Kirchenchor Inchenhofen

Das Gründungsjahr des Kirchenchores ist nicht bekannt. Anlass der Gründung war das Bedürfnis nach einer besseren und anspruchsvolleren musikalischen Gestaltung der Gottesdienste, speziell der Hochfeste der Wallfahrtskirche an Pfingsten und zum Leonhardifest im November. Darüber hinaus umrahmt der Kirchenchor aber auch andere kirchliche Hochtage und Feste der Pfarrei sowie Jubiläen und Hochzeiten musikalisch und singt das Requiem bei Beerdigungen.


Bis 1999 übernahmen meist die örtlichen Schulleiter die Chorleitung, darunter zuletzt von 1971 – 1999 Hermann Huber.
Seit 1999 leitet Martin Schormair den Chor.
Das Repertoire des Kirchenchors umfasst deutsche und lateinische Gesänge und Messen wie zum Beispiel die Orgelsolomesse oder die Krönungsesse von Mozart. Darüber hinaus beherrschen die Sänger eine Auswahl an rhythmischen und weltlichen Liedern, die vor allem bei Hochzeiten gefragt sind.
Immer wieder gab es und gibt es in der Vielzahl der Einsätze des Chores herausragende Ereignisse: 1983 wurde zum Leonhardifest erstmals die „Kleine Orgelsolomesse“ von Mozart aufgeführt. Außerdem übernahm der Chor am 11. Juni 1989 die musikalische Gestaltung bei der Live-Übertragung des Sonntags-Gottesdienstes im Fernsehen. Weiterhin beteiligte sich der Kirchenchor in den Jahren 2000 und 2005 bei den Aufführungen des Leonhardi-Theaterstückes „Wenn Glaube Ketten sprengt“. Die letzten großen Ereignisse waren die Mitwirkung beim Klassikabend im Sissischloss unter der Leitung des Dirigenten Seitz-Götz im Juni 2010 und die Uraufführung der kompletten „Krönungsmesse“ von Mozart zum Leonhardifest im gleichen Jahr.
Neben den Proben und Auftritten kommt aber auch das Gesellige nicht zu kurz bei Ausflügen oder abendlichen Treffen.
Der Kirchenchor probt jeden Donnerstag nach der Abendmesse in der Inchenhofener Kirche. Neue Mitglieder und Interessierte sind stets willkommen.

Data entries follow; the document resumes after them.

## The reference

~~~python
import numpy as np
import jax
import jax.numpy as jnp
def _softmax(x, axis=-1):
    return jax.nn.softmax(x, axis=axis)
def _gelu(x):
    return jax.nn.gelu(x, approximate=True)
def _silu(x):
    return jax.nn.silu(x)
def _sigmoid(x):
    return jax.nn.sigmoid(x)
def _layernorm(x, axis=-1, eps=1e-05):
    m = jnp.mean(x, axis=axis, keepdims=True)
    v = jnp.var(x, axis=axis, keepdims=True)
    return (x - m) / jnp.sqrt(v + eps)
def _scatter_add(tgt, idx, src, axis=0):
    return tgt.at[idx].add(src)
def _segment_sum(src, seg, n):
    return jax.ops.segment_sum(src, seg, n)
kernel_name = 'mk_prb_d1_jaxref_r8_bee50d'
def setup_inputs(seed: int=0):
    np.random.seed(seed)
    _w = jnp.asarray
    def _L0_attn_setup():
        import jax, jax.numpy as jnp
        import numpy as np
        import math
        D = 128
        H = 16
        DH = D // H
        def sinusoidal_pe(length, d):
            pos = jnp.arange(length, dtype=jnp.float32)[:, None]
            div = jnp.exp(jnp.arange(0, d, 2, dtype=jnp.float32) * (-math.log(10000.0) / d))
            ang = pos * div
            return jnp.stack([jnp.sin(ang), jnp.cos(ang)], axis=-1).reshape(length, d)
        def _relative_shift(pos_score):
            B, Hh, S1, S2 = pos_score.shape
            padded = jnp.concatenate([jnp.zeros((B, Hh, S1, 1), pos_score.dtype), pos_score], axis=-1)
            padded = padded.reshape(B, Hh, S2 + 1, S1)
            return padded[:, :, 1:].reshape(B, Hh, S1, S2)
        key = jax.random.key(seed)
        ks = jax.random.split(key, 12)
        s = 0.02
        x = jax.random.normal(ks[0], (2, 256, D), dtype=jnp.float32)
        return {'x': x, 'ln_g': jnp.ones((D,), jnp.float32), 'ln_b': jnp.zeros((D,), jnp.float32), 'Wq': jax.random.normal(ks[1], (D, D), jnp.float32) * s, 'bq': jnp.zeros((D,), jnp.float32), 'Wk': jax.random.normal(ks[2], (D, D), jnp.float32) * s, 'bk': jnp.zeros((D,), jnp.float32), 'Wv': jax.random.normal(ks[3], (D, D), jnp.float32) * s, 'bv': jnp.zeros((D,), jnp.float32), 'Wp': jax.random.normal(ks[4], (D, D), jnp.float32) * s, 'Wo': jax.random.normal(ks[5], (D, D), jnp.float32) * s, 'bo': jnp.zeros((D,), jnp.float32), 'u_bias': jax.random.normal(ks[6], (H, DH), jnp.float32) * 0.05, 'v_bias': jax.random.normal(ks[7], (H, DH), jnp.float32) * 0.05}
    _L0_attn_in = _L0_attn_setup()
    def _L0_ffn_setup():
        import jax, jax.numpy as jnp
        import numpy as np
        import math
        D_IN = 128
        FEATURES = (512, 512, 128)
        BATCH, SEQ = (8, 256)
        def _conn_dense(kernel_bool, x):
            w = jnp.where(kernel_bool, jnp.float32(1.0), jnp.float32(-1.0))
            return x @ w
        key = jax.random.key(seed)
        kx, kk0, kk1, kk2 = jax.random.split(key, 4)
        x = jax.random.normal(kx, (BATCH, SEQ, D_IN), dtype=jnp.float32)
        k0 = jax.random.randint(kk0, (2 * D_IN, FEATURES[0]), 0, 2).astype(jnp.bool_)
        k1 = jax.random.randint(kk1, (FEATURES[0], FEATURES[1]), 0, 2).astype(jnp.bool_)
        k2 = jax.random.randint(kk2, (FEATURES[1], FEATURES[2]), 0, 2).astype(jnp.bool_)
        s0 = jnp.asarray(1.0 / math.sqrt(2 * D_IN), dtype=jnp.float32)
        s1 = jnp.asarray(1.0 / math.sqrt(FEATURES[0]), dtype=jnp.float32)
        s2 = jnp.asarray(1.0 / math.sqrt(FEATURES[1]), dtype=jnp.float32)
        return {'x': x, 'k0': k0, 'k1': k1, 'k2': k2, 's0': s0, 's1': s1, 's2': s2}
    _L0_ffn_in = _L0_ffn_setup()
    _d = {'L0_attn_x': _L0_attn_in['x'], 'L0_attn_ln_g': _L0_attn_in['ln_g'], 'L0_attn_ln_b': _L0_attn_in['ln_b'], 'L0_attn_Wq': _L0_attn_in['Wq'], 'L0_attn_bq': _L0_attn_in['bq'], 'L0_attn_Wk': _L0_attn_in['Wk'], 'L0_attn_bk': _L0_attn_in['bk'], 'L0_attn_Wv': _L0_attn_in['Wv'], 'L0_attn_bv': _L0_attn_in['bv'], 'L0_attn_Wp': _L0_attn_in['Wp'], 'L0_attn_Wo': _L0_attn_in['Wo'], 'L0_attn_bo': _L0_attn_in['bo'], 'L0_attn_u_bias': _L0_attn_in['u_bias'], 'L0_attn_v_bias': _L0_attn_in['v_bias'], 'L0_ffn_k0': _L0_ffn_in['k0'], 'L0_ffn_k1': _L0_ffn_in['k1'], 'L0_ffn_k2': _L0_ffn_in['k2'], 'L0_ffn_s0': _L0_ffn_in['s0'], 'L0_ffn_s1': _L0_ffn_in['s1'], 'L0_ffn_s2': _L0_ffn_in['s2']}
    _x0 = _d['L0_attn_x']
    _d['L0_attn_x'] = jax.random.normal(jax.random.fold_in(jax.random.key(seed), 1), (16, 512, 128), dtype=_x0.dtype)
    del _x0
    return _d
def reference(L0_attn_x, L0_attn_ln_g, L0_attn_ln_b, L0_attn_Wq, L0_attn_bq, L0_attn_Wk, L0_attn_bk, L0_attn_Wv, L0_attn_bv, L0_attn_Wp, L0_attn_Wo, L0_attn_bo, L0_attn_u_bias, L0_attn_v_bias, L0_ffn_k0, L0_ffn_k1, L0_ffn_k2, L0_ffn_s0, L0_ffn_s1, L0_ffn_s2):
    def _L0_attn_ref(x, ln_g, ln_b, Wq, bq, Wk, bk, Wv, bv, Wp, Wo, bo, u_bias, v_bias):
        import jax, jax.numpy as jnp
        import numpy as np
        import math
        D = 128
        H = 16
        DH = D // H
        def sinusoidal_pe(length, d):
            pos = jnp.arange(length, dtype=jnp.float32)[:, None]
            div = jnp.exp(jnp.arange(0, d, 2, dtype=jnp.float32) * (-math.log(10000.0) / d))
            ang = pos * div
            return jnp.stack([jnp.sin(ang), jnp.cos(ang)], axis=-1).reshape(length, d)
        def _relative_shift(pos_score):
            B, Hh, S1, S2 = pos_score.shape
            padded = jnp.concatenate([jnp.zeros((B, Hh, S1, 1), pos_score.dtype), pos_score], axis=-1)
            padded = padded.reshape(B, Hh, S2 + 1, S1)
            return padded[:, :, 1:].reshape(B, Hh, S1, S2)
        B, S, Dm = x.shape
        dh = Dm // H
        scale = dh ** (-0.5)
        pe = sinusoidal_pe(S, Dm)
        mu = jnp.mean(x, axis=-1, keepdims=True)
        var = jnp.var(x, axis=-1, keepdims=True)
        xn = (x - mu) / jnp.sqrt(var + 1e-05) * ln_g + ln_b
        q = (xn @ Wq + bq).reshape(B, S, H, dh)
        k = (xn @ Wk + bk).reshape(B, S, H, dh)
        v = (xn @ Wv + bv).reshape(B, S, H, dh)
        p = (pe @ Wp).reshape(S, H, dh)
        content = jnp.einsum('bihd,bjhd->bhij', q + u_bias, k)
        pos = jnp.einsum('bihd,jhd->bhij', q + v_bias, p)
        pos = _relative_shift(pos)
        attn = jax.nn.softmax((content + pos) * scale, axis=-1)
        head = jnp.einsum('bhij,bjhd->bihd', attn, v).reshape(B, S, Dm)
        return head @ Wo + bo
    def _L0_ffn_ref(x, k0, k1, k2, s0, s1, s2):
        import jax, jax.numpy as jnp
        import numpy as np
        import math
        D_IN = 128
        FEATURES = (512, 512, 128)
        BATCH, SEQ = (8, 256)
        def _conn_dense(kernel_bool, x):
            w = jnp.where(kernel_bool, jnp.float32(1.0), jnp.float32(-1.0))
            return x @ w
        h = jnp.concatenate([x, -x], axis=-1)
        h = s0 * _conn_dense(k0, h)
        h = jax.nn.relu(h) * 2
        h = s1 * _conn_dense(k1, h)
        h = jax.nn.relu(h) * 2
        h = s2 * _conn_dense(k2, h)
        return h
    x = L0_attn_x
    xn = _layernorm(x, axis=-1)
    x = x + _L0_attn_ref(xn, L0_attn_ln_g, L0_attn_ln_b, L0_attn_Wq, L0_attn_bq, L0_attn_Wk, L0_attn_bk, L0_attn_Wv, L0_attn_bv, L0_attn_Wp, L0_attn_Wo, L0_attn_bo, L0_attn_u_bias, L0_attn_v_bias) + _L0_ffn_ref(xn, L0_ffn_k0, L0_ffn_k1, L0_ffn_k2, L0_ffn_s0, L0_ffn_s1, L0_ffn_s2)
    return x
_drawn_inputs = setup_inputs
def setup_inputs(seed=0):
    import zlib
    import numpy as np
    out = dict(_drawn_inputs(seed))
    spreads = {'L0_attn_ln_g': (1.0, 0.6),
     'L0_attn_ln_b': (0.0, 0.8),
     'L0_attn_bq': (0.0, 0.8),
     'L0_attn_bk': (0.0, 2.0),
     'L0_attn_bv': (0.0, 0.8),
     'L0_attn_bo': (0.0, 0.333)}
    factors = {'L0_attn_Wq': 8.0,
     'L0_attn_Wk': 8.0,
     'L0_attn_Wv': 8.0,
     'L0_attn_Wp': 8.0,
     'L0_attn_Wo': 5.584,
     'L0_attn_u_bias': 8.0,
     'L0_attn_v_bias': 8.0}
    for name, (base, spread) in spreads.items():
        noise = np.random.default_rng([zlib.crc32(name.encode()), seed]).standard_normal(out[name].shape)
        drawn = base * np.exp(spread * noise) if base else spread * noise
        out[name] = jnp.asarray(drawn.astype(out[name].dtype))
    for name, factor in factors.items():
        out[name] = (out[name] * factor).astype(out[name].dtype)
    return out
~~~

Die Abtei Fürstenfeld errichtete in Inchenhofen ein Superiorat. Für die Wallfahrtskirche St. Leonhard erbaute der Kaufbeurer Orgelbauer Johann Kronthaler 1760 eine einmanualige Orgel, von der das auf zwei Kästen um das Rückfenster verteilte Orgelgehäuse erhalten ist.
Der Mitte zugewandt sind doppelstöckige Pfeifenfelder, zur Wand vermitteln kleine Harfenfelder. Das Prospekt ist sehr reich und großflächig mit Rocailleschnitzerei aus der Bauzeit ausgestattet.
Eine größere Reparatur führte 1851 der Orgelbauer Joseph Pöbstl aus Füssen durch, bei der die Windladen, das Registerwerk und die Klaviaturen erneuert wurden. Das auch später noch häufig reparierte Instrument wurde schließlich 1905 abgebrochen und durch ein neues aus der Werkstatt Maerz in München ersetzt, das heute noch vorhanden ist.
Dieses wurde 2001 von der Firma Maximilian Offner gründlich renoviert.